Ideale seguito de L'Amore è più freddo della morte ma di certo non un sequel canonico. Si torna a parlare di malavita e il film è un noir glaciale e statico come solo il primo Fassbinder sa fare ma questa volta,duole dirlo,la pellicola è tutt'altro che perfetta. Non che sia brutta ma non attira molto una trama lenta fino all'inverosimile e che si ingarbuglia in un gioco cinico e pessimista; che poi è esattamente quello che il regista tedesco dice sempre anche se in maniera diversa,ma i suoi lavori precedenti riescono ad essere molto più esplicativi di questo Dei della peste per quanto sia molto più cattivo e nichilista,e tutta questa non speranza si riflette come al solito nei suoi personaggi così freddi. Ma non è ai livelli del primo noir del tedesco,molto più incisivo e riuscito.

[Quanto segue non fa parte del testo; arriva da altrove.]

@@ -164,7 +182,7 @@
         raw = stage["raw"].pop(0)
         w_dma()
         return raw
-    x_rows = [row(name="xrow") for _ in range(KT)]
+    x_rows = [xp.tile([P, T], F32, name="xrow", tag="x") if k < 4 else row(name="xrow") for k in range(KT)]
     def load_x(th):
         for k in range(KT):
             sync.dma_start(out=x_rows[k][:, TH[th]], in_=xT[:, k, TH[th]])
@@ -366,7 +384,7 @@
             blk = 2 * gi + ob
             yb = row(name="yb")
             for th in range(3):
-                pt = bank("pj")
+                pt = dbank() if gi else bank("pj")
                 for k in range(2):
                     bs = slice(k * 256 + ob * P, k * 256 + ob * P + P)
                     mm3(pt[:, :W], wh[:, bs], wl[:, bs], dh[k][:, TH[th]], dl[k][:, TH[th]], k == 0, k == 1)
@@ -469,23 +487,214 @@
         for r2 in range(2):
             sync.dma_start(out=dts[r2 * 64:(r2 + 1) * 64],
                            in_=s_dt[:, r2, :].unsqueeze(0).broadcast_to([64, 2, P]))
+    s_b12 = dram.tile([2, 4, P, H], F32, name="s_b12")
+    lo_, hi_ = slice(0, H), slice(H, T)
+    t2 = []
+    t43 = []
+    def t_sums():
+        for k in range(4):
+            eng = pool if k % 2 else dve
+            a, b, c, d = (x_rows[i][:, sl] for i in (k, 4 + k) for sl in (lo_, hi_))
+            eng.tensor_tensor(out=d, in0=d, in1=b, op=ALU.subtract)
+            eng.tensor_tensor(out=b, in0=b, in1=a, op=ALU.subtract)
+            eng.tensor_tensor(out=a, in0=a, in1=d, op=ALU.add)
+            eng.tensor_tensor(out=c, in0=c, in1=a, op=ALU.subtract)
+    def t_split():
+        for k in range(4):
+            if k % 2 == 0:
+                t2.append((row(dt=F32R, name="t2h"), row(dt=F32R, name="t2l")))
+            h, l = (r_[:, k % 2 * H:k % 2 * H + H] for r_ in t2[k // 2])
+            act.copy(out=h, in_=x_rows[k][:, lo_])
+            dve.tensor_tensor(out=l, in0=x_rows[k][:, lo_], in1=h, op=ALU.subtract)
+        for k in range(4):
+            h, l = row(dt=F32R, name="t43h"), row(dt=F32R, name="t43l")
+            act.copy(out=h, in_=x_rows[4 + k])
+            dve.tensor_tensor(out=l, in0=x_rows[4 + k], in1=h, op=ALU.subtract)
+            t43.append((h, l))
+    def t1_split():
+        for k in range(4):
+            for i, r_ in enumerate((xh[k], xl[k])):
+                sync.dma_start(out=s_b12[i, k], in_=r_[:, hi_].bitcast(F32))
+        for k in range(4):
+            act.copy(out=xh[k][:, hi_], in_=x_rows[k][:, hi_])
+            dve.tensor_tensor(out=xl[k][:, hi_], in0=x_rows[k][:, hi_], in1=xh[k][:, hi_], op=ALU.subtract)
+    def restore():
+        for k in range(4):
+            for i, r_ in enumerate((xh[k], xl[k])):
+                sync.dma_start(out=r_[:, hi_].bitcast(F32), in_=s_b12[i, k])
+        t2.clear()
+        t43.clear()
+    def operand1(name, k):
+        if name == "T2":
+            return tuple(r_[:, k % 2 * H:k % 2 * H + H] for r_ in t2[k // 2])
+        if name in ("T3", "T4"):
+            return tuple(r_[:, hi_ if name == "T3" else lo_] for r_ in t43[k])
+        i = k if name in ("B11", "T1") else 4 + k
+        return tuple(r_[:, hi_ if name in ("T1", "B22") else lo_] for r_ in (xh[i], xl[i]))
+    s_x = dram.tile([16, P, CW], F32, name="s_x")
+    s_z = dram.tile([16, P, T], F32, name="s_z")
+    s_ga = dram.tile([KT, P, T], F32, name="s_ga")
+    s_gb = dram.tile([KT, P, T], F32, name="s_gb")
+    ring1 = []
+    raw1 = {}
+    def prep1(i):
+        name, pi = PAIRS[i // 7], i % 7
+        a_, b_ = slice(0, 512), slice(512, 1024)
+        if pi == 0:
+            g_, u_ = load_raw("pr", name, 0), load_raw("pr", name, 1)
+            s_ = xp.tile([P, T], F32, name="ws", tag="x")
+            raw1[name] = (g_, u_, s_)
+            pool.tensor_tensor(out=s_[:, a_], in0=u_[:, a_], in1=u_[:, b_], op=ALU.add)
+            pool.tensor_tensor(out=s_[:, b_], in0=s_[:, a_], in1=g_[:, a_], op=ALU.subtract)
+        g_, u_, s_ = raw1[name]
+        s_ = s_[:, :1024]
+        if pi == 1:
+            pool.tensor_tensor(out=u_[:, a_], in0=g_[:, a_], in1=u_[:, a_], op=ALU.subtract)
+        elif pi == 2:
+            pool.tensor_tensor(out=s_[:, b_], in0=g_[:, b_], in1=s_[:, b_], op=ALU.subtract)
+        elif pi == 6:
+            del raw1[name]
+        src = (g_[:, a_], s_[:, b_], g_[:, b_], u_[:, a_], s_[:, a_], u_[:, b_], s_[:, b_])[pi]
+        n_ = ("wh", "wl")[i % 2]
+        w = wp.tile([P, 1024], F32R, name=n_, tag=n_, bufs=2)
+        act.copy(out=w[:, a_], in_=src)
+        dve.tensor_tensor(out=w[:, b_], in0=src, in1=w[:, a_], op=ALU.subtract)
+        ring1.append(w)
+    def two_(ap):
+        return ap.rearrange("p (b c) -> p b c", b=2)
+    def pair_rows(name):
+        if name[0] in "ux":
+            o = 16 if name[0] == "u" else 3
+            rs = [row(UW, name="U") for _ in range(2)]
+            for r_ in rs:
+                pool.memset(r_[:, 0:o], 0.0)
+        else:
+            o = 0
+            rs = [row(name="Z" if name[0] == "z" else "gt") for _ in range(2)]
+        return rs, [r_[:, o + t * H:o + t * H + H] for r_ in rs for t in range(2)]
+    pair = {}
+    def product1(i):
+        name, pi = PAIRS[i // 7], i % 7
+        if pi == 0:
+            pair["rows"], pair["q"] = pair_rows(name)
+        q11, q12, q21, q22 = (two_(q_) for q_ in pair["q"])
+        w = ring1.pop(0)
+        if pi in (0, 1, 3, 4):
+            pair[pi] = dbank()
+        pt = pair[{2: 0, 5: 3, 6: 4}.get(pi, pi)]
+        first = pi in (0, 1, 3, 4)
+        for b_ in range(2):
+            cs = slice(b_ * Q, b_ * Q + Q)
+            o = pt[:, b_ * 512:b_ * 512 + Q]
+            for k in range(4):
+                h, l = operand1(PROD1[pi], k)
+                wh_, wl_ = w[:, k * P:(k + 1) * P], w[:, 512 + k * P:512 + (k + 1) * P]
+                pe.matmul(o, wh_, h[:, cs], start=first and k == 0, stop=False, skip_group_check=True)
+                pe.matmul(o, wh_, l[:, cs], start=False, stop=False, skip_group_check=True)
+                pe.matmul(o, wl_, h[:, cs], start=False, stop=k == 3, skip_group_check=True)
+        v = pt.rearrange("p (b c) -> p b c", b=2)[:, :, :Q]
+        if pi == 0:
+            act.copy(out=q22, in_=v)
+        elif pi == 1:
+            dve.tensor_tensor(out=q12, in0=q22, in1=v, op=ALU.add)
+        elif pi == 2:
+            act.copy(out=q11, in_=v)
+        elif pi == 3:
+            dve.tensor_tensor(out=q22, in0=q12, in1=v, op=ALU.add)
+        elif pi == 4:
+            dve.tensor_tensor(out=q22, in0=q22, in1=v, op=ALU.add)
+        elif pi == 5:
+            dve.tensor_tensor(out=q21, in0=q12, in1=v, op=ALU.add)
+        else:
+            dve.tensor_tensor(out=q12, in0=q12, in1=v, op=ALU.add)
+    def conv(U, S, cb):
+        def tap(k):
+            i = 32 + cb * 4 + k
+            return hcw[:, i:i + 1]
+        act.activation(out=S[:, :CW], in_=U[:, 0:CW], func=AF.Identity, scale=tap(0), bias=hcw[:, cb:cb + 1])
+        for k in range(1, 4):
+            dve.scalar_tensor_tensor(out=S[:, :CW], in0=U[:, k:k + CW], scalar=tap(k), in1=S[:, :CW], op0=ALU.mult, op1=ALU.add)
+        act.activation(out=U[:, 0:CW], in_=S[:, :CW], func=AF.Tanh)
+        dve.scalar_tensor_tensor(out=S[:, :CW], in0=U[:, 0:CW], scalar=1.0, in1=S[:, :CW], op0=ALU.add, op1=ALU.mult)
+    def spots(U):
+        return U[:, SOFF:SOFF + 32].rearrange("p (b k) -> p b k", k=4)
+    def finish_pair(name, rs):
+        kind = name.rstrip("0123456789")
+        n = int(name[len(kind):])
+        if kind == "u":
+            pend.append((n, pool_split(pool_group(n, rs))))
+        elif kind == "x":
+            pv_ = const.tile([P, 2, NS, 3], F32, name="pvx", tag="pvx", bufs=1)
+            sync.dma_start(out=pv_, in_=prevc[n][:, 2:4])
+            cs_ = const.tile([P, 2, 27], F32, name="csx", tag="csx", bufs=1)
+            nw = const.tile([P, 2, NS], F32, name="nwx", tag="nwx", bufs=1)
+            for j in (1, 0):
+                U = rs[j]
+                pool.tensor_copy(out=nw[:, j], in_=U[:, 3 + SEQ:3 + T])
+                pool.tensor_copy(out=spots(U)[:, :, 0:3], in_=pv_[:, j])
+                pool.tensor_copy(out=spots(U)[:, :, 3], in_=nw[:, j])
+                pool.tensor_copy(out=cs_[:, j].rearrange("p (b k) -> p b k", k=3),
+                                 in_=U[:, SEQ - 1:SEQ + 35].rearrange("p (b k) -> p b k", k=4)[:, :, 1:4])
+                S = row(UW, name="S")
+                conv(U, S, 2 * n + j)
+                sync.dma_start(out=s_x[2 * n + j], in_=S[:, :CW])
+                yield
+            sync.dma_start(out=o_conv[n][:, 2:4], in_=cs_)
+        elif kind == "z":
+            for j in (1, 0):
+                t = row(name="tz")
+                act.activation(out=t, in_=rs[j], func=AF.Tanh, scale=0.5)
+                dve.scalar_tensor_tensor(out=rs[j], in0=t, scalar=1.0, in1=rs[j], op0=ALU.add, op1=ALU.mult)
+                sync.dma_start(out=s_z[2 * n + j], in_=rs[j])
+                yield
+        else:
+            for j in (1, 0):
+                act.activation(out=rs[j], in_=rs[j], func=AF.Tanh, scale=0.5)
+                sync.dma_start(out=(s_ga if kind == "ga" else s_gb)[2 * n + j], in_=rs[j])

Apprezzabile in ogni caso perché non permette compromessi di sorta,è un cinema che non si lascia seguire con piacere perché vuole dire qualcosa sul mal di vivere. Troppo teatrale forse,per quanto vi siano alcune scene (poche,forse un paio) bellissime e cinematografiche nel vero senso della parola.
Un Fassbinder cattivo e drammatico con i suoi personaggi costruisce una storia inconcludente giocando sul tema dell'assenza di speranza. Uno dei film più cinici del regista, che qui mostra completa sfiducia nell'animo umano.